- **What you will do**
Scan the records below for the line containing "m = jnp.mean(x, axis=axis, keepdims=True)" and the line containing "kernel_name = 'mk_seq_preln_d2_jaxref_r8_be0096'". Copy both, plus every line between, exactly.

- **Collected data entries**
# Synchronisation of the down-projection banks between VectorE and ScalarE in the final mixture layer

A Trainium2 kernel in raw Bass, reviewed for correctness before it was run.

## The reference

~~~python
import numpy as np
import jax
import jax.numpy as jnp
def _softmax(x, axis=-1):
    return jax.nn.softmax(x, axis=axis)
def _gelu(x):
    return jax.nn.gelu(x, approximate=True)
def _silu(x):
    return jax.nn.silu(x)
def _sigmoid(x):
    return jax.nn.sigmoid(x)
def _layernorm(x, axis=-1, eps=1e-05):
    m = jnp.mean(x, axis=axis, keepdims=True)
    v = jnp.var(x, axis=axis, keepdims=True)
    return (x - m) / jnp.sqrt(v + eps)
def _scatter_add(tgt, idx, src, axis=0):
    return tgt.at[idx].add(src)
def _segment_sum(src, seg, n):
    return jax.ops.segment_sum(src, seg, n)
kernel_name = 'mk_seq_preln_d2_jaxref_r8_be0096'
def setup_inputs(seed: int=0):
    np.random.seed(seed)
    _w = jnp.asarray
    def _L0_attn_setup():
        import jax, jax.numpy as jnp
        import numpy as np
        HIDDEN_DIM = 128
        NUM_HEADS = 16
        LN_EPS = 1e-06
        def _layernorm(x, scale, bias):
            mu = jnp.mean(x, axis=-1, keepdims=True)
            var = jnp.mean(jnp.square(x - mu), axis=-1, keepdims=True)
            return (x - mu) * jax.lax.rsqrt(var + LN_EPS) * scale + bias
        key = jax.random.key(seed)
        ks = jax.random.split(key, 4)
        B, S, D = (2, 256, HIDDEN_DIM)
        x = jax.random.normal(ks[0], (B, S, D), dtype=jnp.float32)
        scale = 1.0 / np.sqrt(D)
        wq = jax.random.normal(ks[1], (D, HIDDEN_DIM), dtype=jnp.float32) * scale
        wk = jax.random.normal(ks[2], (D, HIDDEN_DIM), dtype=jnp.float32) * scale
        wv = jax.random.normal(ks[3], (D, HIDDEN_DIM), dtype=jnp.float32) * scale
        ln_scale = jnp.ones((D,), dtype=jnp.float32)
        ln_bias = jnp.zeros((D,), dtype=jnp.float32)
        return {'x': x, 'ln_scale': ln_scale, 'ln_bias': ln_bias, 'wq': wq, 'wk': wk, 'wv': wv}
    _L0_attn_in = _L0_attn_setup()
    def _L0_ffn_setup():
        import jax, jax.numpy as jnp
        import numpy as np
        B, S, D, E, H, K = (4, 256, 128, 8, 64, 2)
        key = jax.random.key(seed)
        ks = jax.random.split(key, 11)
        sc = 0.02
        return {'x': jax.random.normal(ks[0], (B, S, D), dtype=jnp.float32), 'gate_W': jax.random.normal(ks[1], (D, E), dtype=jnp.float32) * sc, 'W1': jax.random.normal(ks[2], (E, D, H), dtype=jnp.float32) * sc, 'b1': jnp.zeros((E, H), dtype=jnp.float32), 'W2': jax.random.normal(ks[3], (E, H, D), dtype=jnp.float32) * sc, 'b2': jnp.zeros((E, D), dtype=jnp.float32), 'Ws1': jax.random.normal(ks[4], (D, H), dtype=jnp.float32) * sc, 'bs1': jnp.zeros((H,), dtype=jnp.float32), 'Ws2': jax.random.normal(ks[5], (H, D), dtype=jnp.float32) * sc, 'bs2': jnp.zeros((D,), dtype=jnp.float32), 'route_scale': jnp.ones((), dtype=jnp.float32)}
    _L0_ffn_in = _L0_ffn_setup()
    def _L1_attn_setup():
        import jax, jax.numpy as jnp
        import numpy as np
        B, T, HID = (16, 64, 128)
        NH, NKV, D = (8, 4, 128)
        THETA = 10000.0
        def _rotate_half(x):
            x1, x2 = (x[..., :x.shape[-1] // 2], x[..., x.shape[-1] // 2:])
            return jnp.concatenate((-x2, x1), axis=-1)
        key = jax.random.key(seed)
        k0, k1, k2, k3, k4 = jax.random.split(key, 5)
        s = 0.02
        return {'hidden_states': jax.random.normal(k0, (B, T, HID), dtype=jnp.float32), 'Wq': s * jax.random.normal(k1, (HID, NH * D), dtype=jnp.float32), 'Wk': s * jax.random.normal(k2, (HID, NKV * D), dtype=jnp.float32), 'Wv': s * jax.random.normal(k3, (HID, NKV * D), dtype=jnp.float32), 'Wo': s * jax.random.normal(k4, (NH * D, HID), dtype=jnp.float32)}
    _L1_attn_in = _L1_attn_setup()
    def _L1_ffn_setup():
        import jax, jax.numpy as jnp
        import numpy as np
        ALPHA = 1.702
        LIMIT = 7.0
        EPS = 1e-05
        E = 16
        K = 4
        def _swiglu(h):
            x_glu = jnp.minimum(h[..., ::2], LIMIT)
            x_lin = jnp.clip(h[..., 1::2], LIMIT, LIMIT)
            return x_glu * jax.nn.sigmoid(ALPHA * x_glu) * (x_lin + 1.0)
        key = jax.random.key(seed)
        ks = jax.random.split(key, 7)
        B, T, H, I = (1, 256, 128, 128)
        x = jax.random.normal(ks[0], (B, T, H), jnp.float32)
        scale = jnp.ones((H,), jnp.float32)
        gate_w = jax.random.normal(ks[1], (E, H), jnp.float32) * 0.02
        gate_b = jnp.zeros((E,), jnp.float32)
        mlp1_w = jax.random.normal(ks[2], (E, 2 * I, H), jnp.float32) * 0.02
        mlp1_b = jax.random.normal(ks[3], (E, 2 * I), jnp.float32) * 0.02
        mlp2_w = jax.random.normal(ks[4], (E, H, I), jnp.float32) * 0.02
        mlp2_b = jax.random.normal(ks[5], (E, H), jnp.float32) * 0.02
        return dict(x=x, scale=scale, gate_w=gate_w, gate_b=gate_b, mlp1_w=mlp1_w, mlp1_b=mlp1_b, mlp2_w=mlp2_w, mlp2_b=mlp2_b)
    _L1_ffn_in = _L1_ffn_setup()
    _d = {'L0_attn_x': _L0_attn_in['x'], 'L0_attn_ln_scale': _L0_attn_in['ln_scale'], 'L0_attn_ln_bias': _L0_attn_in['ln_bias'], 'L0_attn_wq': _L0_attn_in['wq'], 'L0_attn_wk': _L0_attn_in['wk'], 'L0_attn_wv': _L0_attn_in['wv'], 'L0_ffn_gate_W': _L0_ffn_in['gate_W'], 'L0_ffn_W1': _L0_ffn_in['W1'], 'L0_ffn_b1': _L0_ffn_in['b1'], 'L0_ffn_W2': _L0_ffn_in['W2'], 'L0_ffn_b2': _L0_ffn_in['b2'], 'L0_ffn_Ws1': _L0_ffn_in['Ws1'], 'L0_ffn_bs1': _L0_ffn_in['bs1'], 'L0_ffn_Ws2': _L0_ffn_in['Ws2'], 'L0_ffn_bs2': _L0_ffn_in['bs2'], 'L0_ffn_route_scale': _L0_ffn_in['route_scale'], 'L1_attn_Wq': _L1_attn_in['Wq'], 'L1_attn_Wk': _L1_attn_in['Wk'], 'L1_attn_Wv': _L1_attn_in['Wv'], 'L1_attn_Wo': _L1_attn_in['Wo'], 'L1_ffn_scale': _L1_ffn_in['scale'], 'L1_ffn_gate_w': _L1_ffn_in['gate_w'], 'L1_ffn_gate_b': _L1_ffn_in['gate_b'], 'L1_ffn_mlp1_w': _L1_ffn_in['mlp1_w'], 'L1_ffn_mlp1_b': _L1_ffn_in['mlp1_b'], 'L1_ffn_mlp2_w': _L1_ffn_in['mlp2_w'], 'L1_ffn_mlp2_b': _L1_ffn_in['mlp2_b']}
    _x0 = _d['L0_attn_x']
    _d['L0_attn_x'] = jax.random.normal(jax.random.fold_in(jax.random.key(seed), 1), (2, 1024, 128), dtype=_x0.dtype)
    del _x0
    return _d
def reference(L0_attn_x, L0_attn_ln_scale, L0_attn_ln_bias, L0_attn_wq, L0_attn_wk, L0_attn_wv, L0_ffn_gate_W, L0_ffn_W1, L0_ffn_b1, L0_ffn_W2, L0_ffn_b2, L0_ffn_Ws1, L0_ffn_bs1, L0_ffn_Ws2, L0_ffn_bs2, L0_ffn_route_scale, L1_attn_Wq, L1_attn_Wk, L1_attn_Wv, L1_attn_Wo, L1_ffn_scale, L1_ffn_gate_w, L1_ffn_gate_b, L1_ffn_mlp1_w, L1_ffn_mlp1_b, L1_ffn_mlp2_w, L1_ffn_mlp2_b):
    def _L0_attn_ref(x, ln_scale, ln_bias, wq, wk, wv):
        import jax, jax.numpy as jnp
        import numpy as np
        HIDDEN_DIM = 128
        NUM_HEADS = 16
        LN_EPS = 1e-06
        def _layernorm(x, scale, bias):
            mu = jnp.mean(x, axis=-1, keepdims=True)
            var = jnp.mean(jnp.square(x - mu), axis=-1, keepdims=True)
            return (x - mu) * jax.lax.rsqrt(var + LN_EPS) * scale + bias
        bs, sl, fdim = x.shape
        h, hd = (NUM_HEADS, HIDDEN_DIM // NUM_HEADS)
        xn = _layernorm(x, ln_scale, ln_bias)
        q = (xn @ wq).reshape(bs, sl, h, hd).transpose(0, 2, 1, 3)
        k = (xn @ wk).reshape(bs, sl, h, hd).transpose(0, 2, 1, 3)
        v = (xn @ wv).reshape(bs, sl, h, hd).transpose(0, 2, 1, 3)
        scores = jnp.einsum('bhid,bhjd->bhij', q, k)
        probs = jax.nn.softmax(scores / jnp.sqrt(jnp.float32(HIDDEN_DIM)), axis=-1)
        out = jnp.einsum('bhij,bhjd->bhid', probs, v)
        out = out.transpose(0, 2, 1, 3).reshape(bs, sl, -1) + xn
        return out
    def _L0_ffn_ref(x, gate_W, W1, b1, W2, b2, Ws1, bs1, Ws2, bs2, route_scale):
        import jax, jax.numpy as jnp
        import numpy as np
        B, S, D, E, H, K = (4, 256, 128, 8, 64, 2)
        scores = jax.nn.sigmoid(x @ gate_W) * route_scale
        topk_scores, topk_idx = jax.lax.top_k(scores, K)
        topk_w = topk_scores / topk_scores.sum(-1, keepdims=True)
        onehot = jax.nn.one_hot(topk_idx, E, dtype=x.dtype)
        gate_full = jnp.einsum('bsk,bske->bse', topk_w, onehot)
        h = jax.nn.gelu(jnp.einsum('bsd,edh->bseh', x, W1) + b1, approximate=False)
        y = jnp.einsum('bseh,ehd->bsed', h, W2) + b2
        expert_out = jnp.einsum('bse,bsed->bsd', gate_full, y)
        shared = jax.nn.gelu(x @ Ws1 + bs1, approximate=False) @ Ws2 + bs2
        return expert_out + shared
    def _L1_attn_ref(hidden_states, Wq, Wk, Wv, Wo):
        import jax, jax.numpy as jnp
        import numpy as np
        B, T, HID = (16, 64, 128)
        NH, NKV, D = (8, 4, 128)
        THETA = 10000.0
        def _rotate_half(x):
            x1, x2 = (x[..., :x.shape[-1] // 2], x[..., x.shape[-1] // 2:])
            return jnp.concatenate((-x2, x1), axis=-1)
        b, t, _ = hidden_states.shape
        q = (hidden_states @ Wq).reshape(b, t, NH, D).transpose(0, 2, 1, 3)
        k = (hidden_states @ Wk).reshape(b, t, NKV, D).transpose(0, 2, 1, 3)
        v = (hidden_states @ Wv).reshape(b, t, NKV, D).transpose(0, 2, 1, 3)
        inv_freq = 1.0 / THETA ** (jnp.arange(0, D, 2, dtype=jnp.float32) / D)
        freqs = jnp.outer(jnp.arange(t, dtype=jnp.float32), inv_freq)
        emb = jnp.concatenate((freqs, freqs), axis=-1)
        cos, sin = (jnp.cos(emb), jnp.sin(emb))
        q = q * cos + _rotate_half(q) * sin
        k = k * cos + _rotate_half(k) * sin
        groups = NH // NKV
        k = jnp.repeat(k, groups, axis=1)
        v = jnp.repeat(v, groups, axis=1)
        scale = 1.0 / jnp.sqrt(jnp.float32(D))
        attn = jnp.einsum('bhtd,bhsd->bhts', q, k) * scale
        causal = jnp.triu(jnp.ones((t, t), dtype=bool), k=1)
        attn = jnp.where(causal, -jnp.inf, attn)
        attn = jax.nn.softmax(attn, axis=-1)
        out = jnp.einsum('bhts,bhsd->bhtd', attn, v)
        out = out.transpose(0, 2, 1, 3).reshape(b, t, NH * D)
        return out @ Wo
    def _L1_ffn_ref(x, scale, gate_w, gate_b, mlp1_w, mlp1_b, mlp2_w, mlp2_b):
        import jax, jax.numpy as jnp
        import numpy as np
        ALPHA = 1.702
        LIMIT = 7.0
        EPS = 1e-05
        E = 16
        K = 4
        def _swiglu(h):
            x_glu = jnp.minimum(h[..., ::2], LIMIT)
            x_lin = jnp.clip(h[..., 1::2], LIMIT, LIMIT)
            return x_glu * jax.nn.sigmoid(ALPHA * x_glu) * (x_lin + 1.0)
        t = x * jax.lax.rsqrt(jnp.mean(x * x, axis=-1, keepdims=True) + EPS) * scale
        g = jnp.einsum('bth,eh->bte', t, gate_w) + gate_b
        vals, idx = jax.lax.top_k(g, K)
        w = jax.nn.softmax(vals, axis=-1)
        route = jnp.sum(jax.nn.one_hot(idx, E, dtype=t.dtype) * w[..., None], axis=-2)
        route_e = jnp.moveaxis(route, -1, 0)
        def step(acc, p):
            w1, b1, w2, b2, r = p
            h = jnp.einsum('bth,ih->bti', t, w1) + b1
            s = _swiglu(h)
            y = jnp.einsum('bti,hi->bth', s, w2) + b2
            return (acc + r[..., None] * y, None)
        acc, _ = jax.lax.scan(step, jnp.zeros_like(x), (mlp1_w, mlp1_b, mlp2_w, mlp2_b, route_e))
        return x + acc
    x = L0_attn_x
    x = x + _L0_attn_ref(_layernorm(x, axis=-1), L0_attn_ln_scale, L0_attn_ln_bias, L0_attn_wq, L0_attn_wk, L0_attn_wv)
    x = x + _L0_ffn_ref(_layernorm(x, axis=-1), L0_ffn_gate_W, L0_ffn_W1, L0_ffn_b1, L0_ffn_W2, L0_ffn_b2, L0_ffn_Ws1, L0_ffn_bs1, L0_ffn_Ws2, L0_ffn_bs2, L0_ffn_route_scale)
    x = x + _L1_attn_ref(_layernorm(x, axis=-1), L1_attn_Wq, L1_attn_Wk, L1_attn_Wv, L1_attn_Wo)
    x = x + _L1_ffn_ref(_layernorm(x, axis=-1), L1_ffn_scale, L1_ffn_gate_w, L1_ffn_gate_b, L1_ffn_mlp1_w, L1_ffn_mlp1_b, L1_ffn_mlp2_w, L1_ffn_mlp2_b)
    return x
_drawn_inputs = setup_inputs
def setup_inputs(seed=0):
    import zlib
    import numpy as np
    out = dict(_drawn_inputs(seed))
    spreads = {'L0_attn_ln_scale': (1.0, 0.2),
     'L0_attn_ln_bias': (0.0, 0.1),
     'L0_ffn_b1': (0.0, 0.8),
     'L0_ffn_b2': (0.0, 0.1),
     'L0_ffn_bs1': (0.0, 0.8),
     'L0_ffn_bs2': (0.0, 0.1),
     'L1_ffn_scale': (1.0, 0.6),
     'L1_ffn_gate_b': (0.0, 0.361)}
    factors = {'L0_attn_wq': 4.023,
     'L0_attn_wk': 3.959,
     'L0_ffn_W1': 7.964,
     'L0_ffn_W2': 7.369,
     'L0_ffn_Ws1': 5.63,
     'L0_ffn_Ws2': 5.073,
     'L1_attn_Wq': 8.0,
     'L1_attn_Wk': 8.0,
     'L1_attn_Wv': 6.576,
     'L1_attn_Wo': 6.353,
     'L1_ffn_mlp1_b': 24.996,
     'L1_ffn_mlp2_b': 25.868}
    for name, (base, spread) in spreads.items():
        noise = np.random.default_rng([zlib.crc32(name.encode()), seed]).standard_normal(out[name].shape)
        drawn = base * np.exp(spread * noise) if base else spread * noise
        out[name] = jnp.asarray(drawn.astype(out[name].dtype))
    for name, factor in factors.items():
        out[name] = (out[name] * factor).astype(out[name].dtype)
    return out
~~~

- **Result**
    m = jnp.mean(x, axis=axis, keepdims=True)
    v = jnp.var(x, axis=axis, keepdims=True)
    return (x - m) / jnp.sqrt(v + eps)
def _scatter_add(tgt, idx, src, axis=0):
    return tgt.at[idx].add(src)
def _segment_sum(src, seg, n):
    return jax.ops.segment_sum(src, seg, n)
kernel_name = 'mk_seq_preln_d2_jaxref_r8_be0096'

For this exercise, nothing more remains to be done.